As it happens, the penthouse dining space perfectly accommodated the Napa show house’s custom round table crafted from an antique water mill wheel, as well as a colorful light fixture made from vintage tea lights that Buckingham found in Paris and an oversize contemporary art piece by Chicago artist Linc Thelen. Pocket doors made from antique glass rondeles and a new rug with chain details pull the room together. “Julia’s like a curator—these found objects become pieces of art that you get to live with,” Sarah says of Buckingham’s skill in highlighting modern furnishings and art with vintage, antique and rustic finds that give a room character.
Sarah had originally thought she would transfer many of her furnishings to Scottsdale from the Chicago apartment, which recently sold.
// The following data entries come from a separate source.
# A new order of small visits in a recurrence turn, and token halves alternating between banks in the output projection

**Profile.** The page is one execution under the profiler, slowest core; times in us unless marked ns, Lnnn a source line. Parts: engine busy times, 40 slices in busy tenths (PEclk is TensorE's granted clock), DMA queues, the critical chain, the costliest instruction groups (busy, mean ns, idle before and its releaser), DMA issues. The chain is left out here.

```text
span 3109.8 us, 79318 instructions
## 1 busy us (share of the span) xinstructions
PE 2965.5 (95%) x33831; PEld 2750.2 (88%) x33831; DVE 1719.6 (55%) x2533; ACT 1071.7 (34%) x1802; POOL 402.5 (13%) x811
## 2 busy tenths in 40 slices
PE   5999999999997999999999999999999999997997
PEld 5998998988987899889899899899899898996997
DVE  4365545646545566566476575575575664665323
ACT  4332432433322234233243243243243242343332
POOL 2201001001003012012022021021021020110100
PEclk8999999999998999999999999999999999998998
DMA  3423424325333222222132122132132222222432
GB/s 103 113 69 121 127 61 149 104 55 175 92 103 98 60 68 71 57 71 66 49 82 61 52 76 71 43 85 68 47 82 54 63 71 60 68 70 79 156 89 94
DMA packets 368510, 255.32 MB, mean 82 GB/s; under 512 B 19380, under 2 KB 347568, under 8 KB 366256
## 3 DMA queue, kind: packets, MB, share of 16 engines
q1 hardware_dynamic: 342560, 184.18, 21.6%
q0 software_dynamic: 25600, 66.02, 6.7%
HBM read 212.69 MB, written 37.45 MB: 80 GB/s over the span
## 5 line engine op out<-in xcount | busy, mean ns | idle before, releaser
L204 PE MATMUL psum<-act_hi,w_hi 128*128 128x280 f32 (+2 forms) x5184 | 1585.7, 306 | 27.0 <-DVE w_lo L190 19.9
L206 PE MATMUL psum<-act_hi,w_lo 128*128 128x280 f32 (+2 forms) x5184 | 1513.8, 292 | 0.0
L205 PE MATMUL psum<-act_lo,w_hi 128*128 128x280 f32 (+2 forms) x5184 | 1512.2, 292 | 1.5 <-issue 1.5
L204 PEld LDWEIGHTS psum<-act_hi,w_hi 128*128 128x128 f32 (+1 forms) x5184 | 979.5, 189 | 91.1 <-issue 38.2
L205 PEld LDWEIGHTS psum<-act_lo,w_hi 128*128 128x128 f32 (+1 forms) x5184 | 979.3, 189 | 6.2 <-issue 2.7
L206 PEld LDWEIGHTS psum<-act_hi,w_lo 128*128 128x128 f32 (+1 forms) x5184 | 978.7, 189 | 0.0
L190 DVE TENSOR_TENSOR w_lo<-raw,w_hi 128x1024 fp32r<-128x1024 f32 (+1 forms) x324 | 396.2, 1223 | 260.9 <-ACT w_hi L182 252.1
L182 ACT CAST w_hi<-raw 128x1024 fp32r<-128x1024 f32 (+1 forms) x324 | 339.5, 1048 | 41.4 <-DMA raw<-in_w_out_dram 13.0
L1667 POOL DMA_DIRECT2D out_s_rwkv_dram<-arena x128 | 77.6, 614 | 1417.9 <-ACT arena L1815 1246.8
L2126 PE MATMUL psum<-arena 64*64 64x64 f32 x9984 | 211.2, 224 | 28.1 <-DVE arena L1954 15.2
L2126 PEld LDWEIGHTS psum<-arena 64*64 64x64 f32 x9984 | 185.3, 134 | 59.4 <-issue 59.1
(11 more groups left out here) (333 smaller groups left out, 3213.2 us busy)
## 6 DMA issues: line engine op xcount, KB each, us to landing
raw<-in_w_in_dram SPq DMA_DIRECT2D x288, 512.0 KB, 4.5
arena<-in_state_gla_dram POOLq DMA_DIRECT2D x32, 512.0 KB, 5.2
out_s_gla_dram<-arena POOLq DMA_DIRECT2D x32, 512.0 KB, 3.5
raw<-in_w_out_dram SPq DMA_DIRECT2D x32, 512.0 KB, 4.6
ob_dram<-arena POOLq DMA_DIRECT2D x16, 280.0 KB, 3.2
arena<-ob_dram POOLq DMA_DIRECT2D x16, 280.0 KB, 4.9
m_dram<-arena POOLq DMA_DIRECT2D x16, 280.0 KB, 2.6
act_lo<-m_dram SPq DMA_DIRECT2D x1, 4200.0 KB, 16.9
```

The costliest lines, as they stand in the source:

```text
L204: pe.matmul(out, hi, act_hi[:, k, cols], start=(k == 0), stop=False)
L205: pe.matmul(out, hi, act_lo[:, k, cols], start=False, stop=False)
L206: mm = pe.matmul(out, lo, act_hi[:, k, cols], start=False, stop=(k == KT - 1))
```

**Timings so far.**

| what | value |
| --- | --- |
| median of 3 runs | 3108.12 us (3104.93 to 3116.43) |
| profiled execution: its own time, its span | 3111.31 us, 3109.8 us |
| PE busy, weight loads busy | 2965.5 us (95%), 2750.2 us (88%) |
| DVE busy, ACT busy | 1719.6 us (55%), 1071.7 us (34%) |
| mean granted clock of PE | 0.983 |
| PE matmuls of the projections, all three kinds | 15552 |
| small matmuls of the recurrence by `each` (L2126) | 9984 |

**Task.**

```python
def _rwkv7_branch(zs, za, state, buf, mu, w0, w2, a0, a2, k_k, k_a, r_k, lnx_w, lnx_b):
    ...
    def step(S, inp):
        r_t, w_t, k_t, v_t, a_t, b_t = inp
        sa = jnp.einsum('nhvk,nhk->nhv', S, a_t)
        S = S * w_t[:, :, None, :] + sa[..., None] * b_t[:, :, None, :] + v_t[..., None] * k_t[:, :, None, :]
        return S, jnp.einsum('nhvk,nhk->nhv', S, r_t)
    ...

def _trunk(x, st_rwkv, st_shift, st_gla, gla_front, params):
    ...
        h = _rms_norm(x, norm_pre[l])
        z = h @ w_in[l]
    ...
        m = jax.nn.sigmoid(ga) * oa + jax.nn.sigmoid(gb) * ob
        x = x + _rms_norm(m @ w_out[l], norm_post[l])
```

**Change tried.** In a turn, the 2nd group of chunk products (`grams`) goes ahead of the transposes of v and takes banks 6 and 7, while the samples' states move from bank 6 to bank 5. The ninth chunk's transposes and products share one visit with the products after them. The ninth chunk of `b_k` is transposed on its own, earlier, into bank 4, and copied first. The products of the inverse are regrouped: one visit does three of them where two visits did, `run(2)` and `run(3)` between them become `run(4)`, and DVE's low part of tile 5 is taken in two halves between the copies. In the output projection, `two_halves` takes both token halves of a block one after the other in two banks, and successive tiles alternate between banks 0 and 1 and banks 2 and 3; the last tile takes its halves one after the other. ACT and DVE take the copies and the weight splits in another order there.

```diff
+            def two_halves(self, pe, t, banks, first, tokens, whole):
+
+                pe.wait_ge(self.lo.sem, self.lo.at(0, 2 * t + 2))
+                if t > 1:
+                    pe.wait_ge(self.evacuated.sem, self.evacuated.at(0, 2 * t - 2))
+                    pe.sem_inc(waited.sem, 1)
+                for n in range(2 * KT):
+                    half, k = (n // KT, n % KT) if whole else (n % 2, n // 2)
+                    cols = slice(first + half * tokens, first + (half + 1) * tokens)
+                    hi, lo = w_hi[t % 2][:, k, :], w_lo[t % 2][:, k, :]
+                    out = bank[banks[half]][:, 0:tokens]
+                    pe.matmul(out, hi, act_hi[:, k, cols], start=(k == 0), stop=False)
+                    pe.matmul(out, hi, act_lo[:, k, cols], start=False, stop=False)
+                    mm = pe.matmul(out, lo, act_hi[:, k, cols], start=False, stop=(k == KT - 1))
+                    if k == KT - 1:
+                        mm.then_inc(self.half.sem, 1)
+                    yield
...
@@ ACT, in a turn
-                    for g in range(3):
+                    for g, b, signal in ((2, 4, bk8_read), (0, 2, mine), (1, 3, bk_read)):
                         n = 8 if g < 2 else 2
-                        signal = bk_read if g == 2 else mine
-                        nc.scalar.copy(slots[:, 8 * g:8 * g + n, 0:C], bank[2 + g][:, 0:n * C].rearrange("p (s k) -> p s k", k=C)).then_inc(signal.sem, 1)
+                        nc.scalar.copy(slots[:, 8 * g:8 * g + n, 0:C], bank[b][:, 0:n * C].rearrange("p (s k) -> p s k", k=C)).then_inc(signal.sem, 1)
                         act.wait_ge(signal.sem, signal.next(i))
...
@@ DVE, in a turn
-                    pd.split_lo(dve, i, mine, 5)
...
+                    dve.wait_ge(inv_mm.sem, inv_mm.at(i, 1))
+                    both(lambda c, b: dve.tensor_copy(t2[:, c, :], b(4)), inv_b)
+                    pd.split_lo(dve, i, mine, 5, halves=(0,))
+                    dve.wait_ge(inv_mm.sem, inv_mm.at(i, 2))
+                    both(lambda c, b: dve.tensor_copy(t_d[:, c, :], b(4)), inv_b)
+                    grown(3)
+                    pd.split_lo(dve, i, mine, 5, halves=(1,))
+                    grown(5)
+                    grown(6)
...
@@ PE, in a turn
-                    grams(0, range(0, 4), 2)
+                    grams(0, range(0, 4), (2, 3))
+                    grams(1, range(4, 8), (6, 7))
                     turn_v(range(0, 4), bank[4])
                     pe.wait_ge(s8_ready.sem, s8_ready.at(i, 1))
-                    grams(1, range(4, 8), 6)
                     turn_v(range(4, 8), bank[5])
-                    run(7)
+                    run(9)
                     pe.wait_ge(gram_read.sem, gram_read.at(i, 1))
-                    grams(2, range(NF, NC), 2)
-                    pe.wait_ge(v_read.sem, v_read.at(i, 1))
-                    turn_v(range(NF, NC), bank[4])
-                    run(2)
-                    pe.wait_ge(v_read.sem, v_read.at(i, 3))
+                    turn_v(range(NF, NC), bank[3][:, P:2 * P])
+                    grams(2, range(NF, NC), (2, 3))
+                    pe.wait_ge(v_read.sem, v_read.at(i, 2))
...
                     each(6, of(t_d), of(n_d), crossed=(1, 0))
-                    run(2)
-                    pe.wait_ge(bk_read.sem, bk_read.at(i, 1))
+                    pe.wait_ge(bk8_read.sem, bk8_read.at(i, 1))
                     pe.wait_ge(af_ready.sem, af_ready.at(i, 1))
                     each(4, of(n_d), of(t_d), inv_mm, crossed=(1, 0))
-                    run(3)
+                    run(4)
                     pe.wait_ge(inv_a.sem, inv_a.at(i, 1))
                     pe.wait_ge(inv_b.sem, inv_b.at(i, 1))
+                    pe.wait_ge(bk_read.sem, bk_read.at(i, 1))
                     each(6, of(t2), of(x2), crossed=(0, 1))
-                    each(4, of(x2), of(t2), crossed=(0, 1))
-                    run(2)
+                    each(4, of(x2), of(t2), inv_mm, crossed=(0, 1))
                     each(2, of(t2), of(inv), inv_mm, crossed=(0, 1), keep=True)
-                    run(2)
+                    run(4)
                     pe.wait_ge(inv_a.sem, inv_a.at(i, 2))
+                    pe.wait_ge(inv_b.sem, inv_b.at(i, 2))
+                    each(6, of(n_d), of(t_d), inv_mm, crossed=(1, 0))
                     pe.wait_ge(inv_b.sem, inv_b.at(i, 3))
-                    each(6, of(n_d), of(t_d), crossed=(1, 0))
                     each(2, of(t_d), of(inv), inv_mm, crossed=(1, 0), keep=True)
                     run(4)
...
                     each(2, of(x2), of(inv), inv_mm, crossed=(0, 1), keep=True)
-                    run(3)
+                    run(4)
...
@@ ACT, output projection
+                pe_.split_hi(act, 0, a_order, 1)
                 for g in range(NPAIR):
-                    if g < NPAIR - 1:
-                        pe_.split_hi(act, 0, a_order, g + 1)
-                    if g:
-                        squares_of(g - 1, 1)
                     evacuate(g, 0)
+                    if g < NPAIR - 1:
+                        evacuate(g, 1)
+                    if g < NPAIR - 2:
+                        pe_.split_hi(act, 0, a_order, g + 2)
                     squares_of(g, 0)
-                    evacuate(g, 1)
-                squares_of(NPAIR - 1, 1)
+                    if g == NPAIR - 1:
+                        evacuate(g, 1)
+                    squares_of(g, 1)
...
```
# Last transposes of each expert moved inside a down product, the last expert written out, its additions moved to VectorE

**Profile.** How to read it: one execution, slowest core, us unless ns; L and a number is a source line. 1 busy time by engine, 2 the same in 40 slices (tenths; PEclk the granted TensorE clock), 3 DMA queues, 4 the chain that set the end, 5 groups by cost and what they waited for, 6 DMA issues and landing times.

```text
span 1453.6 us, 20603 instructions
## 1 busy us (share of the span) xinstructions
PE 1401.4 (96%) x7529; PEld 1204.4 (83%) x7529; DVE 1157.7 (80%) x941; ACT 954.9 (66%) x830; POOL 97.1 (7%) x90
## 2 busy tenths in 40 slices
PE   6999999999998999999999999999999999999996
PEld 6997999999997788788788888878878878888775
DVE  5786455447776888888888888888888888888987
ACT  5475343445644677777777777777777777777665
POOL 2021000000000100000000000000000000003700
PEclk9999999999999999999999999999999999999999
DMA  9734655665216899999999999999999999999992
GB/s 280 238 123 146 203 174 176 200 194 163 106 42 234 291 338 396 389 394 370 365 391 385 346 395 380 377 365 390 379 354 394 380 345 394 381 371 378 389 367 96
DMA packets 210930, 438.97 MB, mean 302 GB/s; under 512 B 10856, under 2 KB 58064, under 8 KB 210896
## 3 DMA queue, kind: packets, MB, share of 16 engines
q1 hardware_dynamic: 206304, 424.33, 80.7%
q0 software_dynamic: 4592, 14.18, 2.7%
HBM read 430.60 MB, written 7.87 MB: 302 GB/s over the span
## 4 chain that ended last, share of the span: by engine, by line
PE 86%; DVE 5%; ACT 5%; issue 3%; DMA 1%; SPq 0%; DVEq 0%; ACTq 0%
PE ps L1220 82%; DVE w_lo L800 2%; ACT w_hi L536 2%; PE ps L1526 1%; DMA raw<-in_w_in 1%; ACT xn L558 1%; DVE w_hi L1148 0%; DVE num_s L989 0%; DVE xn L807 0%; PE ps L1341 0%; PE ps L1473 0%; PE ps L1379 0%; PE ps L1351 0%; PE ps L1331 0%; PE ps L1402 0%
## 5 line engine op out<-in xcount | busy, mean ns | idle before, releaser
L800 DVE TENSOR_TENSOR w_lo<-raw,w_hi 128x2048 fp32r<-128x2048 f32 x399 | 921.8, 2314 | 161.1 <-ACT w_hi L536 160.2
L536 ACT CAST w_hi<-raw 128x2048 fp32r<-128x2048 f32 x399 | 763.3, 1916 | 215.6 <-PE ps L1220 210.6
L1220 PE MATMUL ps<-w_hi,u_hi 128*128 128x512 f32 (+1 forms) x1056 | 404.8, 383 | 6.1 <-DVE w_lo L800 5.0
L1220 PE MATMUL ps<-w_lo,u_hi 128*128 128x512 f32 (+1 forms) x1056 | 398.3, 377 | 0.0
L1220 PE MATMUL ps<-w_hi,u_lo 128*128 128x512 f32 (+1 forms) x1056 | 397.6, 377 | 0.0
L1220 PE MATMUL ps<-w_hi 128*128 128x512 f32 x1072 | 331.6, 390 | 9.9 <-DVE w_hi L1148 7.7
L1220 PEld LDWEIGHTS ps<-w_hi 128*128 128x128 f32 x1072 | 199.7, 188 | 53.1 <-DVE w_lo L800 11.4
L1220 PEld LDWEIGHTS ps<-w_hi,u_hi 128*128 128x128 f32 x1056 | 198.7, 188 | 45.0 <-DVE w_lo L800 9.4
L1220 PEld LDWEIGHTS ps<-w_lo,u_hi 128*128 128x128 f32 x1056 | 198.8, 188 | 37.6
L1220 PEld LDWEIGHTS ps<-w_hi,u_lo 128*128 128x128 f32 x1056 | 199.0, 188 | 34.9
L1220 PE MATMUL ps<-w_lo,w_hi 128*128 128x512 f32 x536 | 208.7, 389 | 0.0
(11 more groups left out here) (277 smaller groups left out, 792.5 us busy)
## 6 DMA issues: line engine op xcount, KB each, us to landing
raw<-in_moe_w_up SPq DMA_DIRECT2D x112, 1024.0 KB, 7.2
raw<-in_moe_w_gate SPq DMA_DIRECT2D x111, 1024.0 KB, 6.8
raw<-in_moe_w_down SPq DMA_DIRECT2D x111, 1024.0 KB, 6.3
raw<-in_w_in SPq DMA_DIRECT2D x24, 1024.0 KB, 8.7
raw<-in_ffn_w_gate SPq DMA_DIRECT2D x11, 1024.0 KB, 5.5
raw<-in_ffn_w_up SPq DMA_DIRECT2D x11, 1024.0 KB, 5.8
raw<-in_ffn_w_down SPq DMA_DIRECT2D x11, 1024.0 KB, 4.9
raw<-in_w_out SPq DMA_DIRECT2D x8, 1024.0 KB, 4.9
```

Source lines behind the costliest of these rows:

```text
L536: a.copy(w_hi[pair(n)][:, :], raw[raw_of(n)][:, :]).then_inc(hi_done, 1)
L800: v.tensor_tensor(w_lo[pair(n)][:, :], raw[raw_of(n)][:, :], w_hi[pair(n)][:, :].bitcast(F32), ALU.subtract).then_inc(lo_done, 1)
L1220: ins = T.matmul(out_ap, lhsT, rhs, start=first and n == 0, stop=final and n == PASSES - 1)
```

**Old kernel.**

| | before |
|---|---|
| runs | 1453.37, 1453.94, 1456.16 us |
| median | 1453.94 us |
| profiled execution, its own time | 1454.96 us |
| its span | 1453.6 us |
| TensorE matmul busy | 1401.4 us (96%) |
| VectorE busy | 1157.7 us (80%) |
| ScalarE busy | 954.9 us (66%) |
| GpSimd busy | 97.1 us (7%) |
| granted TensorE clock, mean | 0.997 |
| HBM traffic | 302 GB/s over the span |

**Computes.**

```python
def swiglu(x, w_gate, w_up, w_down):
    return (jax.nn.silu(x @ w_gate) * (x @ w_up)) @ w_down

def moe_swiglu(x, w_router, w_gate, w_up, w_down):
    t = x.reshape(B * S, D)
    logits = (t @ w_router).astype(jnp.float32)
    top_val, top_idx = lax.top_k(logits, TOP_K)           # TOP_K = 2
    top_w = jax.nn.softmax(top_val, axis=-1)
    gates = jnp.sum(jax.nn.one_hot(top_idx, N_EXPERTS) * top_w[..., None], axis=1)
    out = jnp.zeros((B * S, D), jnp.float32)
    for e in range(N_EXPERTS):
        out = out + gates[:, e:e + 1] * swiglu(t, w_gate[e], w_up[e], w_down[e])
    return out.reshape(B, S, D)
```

But that notion quickly faded. “I wanted the Arizona home to be light and bright,” she says, noting the penthouse has sweeping views of Camelback Mountain, The Phoenician resort and the buttes of Papago Park. “I wanted to have more fun than just recreating my Chicago apartment in Scottsdale.”
And fun is what she got. Those fringed swivel chairs are a nod to the West, but the glossy leather strips go down to the floor like a flapper dress—without a cowboy in sight. Adjacent is a shiny black-and-white console that sits underneath an elaborate black-and-white paper cutout by Richard Shipps. “They’re so much alike, but also so incredibly different, which is the way I like to design,” Buckingham says.
Buckingham went on to use a dramatic black-gold-and-white tile Sarah chose for the kitchen as a foil for custom pendant lights made from smoky Murano glass and vintage Lucite bangles, which pick up the details of the carved-wood island base that shimmers in gold. In the master bedroom, the designer took a pair of green ombre velvet chairs Sarah saw in her showroom and placed them in front of the fireplace along with crimson fabrics for a daybed and pillows in an adjacent nook. Buckingham also employed a vintage carousel horse she had found on her travels in a bedroom for Sarah’s daughter—a competitive equestrian—as a nod to the white Arabian horses she boards nearby.
Through it all, Sarah kept herself in the dark about her designer’s progress. “I told her to surprise me,” she explains, “and when I finally walked in when it was done, I just felt like I was home. Julia’s ability to put it all together is just magic.”